The NCSA visualizations not only put data into an intuitive format, they also provide much greater detail, according to Saw. For example, after a breast cancer diagnosis, a pathologist will look at a sample of the tumor cells under a microscope to see their attributes and an oncologist will use these results to determine the best treatment options. Generally, the tumor types are organized into a few broad buckets.
“It’s like looking at a picture very closely and being able to see the individual pixels,” said Saw.
“At first glance, it may seem that all tumors of a given subtype are created equal but within each individual tumor, there are many, many subtypes with different evolutionary backgrounds. If we can see more of those differences and understand how they affect a patient, we can use this information to predict how a patient responds to treatment and long-term prognosis.”

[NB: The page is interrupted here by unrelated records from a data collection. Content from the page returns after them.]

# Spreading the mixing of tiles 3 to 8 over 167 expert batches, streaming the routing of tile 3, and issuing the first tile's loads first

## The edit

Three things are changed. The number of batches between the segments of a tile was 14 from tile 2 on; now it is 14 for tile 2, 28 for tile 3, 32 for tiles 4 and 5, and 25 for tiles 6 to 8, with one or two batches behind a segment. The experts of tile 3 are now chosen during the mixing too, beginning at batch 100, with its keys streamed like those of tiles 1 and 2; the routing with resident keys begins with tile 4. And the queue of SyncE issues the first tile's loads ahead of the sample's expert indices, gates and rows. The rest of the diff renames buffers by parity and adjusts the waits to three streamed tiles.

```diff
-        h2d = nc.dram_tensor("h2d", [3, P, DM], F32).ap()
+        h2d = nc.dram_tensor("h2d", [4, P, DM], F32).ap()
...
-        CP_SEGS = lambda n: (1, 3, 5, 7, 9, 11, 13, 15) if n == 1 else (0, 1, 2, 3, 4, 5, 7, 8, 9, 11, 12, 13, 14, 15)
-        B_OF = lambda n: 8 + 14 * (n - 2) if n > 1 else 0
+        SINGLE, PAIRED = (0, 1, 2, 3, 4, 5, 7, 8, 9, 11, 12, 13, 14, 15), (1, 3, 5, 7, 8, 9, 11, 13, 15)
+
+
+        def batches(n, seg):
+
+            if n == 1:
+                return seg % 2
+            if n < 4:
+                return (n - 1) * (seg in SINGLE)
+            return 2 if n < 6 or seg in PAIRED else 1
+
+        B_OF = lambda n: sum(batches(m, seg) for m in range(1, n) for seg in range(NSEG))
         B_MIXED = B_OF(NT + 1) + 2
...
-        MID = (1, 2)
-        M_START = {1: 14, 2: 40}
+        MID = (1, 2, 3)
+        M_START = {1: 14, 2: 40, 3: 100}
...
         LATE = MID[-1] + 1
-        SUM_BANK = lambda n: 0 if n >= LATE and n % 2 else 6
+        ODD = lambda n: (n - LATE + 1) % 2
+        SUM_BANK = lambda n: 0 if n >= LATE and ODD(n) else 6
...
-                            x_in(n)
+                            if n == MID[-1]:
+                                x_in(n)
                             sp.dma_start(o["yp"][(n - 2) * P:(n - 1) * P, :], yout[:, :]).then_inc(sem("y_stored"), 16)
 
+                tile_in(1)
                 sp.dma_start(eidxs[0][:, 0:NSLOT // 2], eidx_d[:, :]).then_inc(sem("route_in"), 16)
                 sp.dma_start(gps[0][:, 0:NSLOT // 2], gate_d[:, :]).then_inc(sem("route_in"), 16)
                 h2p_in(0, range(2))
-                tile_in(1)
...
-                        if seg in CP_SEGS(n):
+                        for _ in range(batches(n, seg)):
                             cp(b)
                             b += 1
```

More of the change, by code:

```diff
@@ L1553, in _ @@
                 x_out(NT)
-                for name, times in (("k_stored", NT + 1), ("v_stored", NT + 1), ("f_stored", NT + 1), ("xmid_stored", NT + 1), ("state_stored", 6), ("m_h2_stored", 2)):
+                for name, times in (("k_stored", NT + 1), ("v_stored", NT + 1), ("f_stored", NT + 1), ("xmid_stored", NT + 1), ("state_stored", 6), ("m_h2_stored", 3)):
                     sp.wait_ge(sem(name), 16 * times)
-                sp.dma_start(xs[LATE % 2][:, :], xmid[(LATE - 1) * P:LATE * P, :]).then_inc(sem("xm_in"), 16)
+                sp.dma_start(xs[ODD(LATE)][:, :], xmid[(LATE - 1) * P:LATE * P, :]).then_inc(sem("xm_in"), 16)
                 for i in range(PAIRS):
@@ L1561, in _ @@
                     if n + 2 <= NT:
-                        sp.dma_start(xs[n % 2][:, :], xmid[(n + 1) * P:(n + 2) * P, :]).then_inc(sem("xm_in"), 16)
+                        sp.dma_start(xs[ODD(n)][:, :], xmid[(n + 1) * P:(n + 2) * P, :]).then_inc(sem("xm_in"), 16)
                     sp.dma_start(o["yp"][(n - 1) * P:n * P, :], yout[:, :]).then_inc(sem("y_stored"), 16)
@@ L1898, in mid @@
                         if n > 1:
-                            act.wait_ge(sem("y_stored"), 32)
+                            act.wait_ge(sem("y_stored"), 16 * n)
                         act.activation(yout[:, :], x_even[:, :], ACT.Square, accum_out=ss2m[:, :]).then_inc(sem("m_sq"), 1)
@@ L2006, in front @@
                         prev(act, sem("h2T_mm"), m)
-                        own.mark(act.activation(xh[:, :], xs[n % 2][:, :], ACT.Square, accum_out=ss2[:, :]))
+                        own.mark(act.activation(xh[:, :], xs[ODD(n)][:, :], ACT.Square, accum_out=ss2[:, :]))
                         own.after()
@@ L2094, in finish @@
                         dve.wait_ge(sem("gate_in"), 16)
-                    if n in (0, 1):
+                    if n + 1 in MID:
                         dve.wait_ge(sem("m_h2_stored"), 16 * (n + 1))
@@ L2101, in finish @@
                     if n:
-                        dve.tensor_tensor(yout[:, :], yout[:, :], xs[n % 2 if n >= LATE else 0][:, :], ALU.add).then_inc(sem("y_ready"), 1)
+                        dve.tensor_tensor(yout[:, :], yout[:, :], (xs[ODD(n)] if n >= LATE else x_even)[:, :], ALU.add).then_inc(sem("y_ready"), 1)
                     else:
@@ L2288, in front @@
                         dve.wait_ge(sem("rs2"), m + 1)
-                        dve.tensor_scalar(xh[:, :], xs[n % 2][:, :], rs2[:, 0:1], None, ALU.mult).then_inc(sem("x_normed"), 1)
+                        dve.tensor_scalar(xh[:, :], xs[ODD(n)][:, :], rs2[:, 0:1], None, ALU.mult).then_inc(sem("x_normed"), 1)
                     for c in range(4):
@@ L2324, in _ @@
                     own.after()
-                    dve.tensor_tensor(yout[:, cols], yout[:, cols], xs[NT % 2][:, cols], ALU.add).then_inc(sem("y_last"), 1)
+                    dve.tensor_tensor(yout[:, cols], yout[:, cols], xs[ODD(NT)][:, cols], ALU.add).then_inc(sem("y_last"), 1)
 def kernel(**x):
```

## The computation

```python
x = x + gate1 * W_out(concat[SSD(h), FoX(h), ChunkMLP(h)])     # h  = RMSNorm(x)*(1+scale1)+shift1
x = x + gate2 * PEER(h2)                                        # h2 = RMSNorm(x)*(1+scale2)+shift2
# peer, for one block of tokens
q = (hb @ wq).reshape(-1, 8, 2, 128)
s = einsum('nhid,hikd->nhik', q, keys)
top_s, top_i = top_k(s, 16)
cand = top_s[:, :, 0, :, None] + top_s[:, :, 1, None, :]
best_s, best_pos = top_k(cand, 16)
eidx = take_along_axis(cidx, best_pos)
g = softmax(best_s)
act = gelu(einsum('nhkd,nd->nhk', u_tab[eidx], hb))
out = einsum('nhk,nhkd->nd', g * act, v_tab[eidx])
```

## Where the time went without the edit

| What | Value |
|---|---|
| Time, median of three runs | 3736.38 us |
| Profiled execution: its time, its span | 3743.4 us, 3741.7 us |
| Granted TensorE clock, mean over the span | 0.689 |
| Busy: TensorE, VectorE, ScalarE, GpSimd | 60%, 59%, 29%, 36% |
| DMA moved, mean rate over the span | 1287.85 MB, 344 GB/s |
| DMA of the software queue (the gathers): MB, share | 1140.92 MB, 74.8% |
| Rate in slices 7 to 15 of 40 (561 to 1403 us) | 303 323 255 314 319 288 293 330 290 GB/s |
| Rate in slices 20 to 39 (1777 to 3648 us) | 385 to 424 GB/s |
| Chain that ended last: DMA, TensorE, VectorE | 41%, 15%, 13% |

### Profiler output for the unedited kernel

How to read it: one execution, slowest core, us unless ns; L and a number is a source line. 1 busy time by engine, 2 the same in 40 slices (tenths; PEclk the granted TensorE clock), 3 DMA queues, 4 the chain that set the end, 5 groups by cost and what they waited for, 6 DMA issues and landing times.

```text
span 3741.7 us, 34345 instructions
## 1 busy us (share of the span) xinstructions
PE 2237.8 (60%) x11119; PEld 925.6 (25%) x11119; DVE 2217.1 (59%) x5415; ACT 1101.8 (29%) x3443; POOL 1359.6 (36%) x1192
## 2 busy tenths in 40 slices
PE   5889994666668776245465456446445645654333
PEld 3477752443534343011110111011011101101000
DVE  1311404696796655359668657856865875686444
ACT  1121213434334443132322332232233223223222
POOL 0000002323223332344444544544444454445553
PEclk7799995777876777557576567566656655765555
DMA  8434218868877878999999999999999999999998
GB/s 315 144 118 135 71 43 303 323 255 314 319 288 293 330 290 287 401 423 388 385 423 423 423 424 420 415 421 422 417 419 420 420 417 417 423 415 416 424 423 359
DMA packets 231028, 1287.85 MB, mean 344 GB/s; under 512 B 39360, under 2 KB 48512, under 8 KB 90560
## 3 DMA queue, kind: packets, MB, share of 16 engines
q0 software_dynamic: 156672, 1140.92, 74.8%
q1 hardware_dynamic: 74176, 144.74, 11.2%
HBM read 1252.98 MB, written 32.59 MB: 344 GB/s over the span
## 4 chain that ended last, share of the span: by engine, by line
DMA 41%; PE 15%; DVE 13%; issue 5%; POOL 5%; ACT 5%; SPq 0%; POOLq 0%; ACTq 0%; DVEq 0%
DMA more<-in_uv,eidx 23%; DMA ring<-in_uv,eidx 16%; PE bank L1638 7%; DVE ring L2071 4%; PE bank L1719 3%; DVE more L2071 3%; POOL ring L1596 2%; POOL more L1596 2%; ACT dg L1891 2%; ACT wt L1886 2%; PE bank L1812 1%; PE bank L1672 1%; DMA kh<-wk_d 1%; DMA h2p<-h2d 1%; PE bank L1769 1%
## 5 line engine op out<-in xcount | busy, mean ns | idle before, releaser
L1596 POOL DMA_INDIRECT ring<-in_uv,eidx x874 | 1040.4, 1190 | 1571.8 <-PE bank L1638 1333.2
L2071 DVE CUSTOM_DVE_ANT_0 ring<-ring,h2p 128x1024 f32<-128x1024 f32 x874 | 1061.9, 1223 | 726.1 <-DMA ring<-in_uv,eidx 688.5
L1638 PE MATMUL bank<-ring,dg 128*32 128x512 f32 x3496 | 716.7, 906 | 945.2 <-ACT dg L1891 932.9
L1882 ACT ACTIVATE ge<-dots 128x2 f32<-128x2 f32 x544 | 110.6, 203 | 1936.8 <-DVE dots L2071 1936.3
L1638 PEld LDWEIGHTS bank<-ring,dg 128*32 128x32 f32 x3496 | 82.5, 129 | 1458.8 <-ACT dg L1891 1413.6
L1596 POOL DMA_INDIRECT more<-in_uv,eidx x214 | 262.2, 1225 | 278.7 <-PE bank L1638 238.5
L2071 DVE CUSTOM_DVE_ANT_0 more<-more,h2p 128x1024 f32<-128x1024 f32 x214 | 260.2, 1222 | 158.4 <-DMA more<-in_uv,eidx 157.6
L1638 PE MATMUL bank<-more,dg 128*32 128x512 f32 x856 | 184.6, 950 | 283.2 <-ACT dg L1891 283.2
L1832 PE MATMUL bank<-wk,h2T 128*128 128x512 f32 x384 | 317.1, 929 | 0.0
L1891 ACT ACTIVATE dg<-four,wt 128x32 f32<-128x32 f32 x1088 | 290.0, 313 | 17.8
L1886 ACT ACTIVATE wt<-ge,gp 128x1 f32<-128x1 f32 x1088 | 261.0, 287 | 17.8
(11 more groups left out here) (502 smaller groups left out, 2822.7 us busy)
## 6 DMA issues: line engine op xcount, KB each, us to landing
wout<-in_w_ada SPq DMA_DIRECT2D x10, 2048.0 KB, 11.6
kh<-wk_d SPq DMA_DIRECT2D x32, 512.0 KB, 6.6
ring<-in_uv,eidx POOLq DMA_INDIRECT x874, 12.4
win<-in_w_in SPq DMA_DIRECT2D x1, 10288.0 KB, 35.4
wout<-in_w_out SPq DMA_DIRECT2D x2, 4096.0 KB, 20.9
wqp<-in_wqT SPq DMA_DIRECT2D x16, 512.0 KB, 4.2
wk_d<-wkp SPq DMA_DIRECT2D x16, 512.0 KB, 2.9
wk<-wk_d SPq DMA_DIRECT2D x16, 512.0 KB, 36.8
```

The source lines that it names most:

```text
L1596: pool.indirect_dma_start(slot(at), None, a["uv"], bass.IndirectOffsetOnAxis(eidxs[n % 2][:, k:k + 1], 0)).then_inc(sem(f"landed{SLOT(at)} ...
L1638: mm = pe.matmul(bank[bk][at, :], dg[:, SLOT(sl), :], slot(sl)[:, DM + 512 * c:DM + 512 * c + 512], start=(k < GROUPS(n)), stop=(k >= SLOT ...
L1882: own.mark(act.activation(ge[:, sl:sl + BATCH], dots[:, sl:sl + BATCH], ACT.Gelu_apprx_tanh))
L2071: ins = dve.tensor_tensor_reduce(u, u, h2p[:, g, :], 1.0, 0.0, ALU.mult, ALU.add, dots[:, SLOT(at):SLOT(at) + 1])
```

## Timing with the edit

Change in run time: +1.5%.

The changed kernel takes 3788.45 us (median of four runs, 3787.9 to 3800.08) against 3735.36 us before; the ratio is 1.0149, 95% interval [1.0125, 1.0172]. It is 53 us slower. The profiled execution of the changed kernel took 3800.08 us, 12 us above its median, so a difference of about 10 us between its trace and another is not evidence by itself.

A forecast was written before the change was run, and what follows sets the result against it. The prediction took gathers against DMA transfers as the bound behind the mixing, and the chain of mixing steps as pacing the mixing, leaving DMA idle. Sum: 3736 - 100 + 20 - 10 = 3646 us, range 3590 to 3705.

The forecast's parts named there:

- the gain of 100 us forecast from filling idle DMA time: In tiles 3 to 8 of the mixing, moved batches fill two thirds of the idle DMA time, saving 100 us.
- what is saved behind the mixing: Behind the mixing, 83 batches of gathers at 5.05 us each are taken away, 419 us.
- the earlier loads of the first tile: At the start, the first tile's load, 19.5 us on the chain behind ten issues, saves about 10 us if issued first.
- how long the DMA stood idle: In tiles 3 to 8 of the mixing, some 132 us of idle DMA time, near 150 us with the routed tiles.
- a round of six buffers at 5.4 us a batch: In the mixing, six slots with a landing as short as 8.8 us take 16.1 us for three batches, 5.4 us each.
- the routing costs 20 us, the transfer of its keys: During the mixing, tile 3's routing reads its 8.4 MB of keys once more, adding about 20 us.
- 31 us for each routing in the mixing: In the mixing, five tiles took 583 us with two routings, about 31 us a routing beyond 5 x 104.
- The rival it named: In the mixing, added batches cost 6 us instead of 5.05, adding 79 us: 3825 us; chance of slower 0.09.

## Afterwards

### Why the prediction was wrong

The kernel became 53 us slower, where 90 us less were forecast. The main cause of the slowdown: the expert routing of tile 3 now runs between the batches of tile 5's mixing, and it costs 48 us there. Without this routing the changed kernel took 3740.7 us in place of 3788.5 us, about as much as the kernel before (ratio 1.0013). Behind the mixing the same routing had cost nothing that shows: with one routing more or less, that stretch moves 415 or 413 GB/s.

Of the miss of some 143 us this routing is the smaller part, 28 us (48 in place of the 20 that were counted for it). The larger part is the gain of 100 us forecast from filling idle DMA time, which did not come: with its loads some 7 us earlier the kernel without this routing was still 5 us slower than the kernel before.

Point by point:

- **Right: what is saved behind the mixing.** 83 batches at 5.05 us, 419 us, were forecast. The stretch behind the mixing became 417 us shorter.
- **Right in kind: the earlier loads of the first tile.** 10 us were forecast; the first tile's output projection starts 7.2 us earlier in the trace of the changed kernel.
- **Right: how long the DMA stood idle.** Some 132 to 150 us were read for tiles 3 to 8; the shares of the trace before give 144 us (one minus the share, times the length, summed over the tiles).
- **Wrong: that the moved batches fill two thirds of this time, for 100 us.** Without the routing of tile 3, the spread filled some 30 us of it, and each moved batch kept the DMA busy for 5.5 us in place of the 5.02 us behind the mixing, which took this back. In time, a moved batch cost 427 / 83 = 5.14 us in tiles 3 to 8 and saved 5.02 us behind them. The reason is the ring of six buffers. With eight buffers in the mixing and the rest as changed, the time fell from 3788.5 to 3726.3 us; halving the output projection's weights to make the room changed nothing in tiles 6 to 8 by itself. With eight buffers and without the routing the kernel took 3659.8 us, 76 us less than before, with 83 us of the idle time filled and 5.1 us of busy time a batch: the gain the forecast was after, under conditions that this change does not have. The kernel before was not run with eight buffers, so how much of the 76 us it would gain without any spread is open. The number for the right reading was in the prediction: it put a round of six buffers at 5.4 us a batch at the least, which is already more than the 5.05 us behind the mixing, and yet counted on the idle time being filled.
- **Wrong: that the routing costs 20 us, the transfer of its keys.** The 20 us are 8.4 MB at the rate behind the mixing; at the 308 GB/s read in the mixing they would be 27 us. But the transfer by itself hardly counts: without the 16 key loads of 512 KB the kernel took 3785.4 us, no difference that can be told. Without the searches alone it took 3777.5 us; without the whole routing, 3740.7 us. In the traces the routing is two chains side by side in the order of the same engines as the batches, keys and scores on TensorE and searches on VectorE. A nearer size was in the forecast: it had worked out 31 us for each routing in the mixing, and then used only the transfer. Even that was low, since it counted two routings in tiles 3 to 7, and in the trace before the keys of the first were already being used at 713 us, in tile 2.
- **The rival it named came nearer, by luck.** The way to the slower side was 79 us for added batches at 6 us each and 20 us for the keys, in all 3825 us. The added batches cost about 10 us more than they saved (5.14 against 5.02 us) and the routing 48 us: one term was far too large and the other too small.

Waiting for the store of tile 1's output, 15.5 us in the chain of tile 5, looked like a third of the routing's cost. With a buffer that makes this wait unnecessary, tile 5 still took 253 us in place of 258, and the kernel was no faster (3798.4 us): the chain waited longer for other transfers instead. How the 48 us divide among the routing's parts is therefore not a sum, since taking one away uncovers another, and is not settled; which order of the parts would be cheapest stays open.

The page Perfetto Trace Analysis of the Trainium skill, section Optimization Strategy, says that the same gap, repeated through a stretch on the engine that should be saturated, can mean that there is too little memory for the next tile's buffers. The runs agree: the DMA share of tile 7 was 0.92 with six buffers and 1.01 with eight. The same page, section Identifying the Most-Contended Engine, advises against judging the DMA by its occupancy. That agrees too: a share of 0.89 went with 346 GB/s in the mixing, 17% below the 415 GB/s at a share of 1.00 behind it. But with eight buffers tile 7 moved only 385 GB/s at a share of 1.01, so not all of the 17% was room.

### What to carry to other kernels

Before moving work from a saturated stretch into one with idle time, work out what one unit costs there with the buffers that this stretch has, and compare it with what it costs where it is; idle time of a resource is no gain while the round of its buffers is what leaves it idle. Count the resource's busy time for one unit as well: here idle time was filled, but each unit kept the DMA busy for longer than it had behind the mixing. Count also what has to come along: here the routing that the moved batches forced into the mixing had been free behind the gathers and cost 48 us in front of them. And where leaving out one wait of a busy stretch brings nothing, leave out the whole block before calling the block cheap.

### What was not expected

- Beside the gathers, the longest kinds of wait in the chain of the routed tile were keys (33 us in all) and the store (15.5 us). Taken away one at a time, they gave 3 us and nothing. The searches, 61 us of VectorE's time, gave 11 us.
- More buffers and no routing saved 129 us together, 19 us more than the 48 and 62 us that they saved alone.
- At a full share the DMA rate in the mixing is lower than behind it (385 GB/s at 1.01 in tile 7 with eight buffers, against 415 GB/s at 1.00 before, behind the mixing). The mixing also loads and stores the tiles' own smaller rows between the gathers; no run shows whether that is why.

Enabling researchers and doctors to see how cancerous mutations change over time can also provide clues about whether tumors are likely to mutate further, according to Blatti.
“There are the initial mutations that you can hopefully treat with drugs, but what we often see is that over time, another mutation takes over, and you need to find a way to treat that. We hope we can help doctors anticipate what the path of the cancer might be by making it easier to track its evolution.”
PhyloFlow and PhyloDiver are being tested now by Chia and Madak-Erdogan. The team continues to refine the tools and hopes to secure more funding that would enable them to share the tools with more medical professionals to get more feedback. Other key contributors to the project are Peter Groves, NCSA senior software engineer, and Chuanyi Zhang, a computer science graduate student in El-Kebir’s lab, who carry out the PhyloFlow workflow development; as well as NCSA research software engineers Chad Olson and Matt Berry who implement the PhyloDiver application design and development.
If widely adopted, PhyloFlow and PhyloDiver could help researchers understand and track tumor evolution and enable doctors to develop more personalized cancer treatment plans.
“The main benefit is that it makes tumor phylogeny accessible to a broader population of researchers that would normally not have the expertise or computational infrastructure to carry out these important studies,” said Chia. “We hope that by making these tools more accessible we will enable a new generation of research that includes cancer evolution as part of its general toolbox.”